As large language models (LLMs) move from static reasoning tasks toward dynamic environments, their success depends on the ability to navigate and respond to an environment that changes as they interact at inference time. An underexplored factor in these settings is the representation of the state. Holding model parameters fixed, we systematically vary three key aspects: (1) state granularity (long form versus summary), (2) structure (natural language versus symbolic), and (3) spatial grounding (text-only versus images or textual map encodings) across sequential decision-making benchmarks. We find that trajectory summarisation improves performance by reducing noise and stabilising long-horizon reasoning. Second, natural language representations are the most robust across models, whereas structured encodings help mainly for models with strong code or structured output priors, such as JSON schemas.
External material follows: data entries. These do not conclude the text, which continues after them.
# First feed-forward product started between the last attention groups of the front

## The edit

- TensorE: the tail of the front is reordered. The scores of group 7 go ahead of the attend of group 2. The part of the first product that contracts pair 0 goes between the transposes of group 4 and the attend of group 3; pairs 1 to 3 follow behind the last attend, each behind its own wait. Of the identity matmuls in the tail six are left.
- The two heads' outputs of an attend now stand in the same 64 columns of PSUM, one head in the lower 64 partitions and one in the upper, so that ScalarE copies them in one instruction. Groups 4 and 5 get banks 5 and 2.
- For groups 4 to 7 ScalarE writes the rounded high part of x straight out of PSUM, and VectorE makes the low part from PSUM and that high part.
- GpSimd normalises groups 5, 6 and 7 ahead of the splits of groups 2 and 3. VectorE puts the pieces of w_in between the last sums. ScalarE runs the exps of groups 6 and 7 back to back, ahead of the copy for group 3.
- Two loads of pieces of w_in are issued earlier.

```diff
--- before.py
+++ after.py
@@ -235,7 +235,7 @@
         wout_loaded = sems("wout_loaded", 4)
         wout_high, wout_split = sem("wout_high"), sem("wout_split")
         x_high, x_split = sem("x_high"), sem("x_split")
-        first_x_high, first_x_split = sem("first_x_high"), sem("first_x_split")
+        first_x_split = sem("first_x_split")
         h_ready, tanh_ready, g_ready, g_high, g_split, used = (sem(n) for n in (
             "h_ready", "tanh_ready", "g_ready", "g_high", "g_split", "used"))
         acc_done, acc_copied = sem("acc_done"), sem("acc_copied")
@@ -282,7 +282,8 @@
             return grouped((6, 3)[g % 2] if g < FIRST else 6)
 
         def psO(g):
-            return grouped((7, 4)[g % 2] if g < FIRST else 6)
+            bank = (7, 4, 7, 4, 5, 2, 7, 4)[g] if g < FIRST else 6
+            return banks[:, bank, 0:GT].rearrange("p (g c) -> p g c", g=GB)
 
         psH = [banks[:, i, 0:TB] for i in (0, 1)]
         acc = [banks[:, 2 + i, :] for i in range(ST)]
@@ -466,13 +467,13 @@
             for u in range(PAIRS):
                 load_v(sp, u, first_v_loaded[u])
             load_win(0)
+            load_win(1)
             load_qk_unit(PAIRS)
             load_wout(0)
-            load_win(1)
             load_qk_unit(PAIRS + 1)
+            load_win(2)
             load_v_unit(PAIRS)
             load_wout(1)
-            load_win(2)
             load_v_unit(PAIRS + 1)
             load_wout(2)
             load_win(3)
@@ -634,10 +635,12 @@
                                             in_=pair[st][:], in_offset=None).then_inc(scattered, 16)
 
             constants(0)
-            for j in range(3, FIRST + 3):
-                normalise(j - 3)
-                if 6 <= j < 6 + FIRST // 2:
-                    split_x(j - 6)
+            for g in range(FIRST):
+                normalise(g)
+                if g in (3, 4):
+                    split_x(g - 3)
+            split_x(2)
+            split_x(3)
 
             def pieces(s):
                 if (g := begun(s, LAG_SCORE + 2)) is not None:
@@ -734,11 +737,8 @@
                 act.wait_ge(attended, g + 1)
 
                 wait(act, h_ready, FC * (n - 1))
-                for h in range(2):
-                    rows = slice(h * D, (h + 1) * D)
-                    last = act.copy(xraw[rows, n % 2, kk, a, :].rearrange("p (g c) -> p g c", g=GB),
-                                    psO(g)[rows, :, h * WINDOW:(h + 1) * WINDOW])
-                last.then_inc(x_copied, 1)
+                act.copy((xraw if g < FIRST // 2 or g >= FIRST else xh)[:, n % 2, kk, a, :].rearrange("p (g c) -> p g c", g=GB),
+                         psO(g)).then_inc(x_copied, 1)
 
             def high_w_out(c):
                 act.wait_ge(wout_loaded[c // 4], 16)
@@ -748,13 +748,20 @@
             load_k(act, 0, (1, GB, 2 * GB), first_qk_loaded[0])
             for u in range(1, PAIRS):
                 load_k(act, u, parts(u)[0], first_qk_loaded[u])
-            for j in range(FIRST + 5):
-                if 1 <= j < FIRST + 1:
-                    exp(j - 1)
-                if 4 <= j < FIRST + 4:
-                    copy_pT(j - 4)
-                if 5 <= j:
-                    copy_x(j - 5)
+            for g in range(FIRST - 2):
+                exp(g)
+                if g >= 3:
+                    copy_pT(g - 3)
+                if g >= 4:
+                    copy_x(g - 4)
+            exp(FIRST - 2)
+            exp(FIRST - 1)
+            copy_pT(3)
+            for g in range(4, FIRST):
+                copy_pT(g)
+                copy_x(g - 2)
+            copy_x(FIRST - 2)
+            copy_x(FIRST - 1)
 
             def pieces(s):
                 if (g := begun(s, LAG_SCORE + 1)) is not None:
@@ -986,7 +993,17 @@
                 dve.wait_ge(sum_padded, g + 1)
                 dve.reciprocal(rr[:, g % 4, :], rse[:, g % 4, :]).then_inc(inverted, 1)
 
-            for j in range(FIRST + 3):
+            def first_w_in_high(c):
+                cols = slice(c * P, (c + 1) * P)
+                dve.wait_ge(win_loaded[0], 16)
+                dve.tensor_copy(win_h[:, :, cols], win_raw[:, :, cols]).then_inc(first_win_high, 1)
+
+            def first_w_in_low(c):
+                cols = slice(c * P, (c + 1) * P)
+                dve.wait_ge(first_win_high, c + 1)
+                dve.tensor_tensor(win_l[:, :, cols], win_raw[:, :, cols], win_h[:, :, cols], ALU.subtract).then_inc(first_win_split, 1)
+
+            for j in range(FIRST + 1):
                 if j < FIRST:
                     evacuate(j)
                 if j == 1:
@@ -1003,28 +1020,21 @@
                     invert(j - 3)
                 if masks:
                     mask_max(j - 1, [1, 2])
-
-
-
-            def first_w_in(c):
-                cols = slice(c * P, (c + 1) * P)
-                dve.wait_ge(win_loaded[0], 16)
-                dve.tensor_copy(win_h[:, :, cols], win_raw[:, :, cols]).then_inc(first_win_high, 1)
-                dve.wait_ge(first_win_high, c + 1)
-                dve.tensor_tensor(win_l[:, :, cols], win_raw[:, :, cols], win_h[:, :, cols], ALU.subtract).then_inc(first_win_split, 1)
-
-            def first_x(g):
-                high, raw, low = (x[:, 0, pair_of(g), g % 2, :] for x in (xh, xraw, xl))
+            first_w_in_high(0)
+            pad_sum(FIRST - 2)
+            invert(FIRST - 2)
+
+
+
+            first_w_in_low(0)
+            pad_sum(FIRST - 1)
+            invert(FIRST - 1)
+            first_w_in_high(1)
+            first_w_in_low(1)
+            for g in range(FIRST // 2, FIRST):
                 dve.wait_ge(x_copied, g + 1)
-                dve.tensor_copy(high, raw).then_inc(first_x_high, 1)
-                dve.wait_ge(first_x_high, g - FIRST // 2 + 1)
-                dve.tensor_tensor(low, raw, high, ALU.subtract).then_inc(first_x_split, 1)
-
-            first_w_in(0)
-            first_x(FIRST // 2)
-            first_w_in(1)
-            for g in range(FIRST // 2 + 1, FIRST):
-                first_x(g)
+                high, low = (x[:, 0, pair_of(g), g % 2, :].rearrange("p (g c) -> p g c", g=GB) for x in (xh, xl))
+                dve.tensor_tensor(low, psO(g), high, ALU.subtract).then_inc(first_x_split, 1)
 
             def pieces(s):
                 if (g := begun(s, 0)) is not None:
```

Third, while image-inputs show some benefit, text-based spatial encodings prove most effective. This advantage stems not from the spatial information itself, but from the act of construction, which compels the model to perform the spatial reasoning that static input does not elicit. Overall, we demonstrate that design choices for representing state are a decisive factor in performance, distinct from the availability of information itself. We note, however, that even with improved representations, current LLMs and VLMs remain brittle over long horizons, particularly when they must synthesise information to manage multiple subtasks to reach a goal.
Paper Structure (30 sections, 3 equations, 2 figures, 7 tables)

This paper contains 30 sections, 3 equations, 2 figures, 7 tables.

Figures (2)

  • Figure 1: Normalized score per input token for Long Form vs. Summary prompting. Bars report normalised score per input token (×1000), computed as the episode score (normalised to 0–1) divided by the average input prompt tokens. Higher values indicate better performance per token spent. The Long Form condition provides the acting agent with the full interaction history at each step, whereas Summary replaces this history with a rolling summary intended to preserve task-relevant state while reducing context length. Empty bars indicate settings where the agent achieves zero score. Token counts include only the input prompt shown to the acting agent. The Summary condition additionally requires a separate summarisation call, those tokens are excluded to isolate the effect of input context length on decision quality (i.e., we are not measuring end-to-end efficiency here.)
  • Figure 2: Effect of spatial grounding on performance relative to the text-only baseline. We report normalised performance differences from adding spatial grounding via images (Vision) or text-based spatial maps (VoT); positive values indicate improvement and negative values indicate degradation, while near-zero values indicate no measurable change (neutral). A superscript $^{*}$ marks a significant difference relative to the baseline for the same model and task, using a bootstrap test of the mean difference (10,000 resamples; 95% CI). Overall, VoT improves over baseline in 15/24 instances, degrades in 5/24, and is neutral in 4/24; Vision improves in 10/24, degrades in 6/24, and is neutral in 8/24. Significant improvements are from VoT in Hanoi for LLaVA-7B, in BabyAI Open for Qwen3-VL-32B, and in BabyAI Pickup for Qwen2.5VL-7B and Qwen3-VL-32B; VoT also shows a significant degradation in Messenger for LLaVA-7B. For Vision, significant effects are mostly degradations in Hanoi for LLaVA-Phi3-3.8B and Qwen3-VL-32B, with only a marginal significant improvement in Messenger for LLaVA-7B.